5 March 2021

Microsoft shares details on three new malware strains used in SolarWinds hack


Microsoft shares details on three new malware strains used in SolarWinds hack

Microsoft has published a new report shedding light on three new malware strains used by a threat actor, which it now is tracking as Nobelium, to compromise software firm SolarWinds and its customers in a supply-chain attack last year, which is described as “the largest, most sophisticated attack ever.”

The tech giant said it discovered three new pieces of malware in some compromised customer networks and observed them to be in use from August to September 2020, with infections dating back a far as June 2020. The three malware strains are:

  • GoldMax - a command-and-control (C2) backdoor written in Go. It uses several different techniques to obfuscate its actions and evade detection. GoldMax has a decoy network traffic generator that allows it to surround its malicious network traffic with seemingly benign traffic.

  • Sibot - a dual-purpose malware implemented in VBScript designed to achieve persistence on the infected machine then download and execute a payload from a remote C2 server.

  • GoldFinder - another Go-based malware that is likely used as a custom HTTP tracer tool that logs the route or hops that a packet takes to reach a hardcoded C2 server. On a compromised device, GoldFinder can be used to inform the threat actor of potential points of discovery or logging of their other actions, such as C2 communication with GoldMax.

“These tools are new pieces of malware that are unique to this actor. They are tailor-made for specific networks and are assessed to be introduced after the actor has gained access through compromised credentials or the SolarWinds binary and after moving laterally with TEARDROP and other hands-on-keyboard actions,” Microsoft said. “Microsoft assesses that the newly surfaced pieces of malware were used by the actor to maintain persistence and perform actions on very specific and targeted networks post-compromise, even evading initial detection during incident response.”

Cybersecurity firm FireEye also released a report on a new second-stage backdoor, which it dubbed Sunshuttle. The company believes that this malware is connected to the threat actor behind SolarWinds breach, which is tracked by security researchers as UNC2452 (FireEye), StellarParticle (CrowdStrike), SolarStorm (Palo Alto Unit 42), Dark Halo (Volexity), and now Nobelium (Microsoft).
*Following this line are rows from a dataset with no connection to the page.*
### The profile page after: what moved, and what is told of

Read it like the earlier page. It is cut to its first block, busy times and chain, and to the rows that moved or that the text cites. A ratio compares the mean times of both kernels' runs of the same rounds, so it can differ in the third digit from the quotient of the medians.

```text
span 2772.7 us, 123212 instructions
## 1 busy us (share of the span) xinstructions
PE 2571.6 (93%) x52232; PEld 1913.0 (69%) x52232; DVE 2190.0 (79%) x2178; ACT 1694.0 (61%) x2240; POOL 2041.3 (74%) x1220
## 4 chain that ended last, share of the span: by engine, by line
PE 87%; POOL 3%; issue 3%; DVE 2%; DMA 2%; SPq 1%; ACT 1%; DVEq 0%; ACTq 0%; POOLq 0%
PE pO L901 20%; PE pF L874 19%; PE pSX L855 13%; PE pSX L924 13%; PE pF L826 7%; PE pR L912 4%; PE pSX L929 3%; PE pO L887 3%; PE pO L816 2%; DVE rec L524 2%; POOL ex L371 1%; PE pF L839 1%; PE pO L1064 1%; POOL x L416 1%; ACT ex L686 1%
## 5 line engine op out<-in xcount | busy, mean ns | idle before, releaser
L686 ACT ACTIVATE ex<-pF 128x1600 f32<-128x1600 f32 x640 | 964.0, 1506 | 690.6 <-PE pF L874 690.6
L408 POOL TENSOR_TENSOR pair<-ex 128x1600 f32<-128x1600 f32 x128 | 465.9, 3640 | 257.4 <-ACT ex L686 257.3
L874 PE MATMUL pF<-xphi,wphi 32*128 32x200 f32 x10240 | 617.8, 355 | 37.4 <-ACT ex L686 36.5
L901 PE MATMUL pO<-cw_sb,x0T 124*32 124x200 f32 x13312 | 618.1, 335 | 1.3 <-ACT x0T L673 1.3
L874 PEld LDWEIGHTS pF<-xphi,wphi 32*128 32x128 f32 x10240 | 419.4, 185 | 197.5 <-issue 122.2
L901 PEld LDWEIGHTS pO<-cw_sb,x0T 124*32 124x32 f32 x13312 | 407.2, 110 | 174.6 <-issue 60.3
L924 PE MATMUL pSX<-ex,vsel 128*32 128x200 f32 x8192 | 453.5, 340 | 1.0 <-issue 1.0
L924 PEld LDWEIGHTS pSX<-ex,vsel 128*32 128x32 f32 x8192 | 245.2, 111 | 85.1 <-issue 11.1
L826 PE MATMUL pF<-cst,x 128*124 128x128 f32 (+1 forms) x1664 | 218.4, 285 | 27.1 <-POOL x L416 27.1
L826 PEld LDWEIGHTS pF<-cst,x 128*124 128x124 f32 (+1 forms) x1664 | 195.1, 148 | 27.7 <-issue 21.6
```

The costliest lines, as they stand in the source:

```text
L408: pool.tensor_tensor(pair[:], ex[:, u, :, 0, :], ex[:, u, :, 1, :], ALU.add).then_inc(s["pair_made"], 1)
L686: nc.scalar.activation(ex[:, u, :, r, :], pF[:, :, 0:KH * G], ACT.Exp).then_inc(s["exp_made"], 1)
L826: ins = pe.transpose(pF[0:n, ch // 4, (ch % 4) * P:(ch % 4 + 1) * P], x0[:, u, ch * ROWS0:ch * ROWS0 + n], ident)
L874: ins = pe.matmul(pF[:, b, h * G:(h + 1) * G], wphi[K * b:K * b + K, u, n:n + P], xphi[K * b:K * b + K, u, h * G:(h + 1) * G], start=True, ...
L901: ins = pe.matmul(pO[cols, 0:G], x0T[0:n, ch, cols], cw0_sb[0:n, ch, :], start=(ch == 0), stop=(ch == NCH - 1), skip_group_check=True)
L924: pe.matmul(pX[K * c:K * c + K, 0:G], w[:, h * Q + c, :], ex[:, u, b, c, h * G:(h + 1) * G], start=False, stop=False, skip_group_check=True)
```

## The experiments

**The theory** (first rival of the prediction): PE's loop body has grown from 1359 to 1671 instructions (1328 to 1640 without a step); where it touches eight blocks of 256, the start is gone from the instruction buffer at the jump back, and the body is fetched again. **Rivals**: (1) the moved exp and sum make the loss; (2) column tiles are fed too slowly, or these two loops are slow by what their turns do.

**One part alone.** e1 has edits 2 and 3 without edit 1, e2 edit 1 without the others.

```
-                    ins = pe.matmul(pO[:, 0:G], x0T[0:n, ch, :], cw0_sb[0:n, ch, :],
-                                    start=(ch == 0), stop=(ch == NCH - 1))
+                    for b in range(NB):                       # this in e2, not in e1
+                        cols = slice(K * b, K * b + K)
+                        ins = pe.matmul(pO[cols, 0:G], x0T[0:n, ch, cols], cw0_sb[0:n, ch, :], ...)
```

Sunshuttle is a backdoor, written in Go, that reads an embedded or local configuration file, communicates with its C2 server over HTTPS and supports commands including remotely updating its configuration, file upload and download, and arbitrary command execution.
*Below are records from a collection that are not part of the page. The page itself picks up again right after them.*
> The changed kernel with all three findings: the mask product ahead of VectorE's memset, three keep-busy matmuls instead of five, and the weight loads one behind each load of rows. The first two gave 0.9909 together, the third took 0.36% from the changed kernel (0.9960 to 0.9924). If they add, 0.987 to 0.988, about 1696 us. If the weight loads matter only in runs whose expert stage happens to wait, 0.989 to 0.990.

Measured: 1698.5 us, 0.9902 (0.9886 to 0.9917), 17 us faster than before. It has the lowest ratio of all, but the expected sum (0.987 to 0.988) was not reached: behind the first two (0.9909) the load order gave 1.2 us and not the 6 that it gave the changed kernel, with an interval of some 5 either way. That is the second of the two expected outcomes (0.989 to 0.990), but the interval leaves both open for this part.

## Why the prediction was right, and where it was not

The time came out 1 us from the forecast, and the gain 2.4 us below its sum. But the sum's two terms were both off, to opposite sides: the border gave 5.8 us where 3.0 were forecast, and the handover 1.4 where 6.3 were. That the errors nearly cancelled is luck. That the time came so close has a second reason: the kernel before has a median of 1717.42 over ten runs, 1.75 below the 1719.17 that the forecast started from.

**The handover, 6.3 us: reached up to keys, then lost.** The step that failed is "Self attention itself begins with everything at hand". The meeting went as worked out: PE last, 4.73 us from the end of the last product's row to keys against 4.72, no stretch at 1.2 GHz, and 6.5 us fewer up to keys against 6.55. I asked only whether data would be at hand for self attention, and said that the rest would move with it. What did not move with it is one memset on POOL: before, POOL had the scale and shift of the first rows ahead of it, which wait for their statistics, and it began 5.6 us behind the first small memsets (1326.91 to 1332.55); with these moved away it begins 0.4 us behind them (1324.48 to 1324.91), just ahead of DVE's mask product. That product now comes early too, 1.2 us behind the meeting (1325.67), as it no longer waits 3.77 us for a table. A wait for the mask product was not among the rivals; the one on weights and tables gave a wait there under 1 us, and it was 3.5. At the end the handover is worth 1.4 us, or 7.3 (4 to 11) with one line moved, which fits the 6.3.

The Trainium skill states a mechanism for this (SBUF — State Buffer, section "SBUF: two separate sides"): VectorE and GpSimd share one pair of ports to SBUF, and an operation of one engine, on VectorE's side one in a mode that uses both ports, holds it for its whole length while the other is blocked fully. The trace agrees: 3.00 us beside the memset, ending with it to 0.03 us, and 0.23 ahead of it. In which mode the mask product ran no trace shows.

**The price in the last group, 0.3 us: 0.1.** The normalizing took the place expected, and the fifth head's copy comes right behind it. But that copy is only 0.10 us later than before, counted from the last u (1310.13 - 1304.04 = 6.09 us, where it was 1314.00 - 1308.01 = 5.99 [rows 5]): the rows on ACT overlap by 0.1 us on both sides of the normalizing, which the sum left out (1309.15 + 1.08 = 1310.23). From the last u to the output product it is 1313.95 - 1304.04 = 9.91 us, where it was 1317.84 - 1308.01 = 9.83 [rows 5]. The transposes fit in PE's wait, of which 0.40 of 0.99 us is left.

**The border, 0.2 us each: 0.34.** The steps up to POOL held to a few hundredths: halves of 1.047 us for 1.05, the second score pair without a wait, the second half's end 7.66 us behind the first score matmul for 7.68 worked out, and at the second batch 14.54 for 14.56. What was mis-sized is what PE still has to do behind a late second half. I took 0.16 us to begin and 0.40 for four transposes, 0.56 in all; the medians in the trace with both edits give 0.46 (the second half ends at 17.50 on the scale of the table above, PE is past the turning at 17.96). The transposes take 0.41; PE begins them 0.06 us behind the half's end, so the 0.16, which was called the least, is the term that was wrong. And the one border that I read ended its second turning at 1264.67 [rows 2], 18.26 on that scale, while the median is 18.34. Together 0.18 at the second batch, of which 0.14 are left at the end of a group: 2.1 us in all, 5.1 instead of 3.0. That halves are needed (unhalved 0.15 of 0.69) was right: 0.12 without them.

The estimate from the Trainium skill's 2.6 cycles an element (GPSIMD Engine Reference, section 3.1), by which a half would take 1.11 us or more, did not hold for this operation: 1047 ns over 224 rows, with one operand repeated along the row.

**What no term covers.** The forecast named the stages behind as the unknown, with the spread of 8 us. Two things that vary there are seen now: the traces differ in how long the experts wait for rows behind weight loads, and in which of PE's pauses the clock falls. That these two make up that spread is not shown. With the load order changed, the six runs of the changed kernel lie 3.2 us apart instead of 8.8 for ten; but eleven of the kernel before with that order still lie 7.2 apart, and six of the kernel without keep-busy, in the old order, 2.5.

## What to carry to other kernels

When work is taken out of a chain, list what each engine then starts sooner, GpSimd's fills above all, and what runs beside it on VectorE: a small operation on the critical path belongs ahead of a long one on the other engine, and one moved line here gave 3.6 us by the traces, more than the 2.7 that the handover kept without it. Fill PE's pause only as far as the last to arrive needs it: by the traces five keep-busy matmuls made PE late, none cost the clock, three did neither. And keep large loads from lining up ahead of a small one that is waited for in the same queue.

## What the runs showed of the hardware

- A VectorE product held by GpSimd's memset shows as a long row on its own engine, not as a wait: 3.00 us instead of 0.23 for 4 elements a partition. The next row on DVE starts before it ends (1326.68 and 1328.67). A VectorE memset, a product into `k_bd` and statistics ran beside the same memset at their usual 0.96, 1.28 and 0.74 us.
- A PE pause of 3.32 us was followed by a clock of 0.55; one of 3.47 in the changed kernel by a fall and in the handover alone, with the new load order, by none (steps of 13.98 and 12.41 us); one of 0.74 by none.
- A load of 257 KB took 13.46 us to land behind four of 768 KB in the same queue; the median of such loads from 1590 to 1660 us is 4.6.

Last month, Microsoft revealed that the SolarWinds hackers gained access to some repositories and downloaded source code for three company’s products, namely the cloud computing service Azure, the cloud-based management solution Intune and the mail and calendar server Exchange. In all cases the hackers only downloaded a small subset of files, Microsoft said, and search terms used by the threat actor indicate that they were interested in company’s secrets.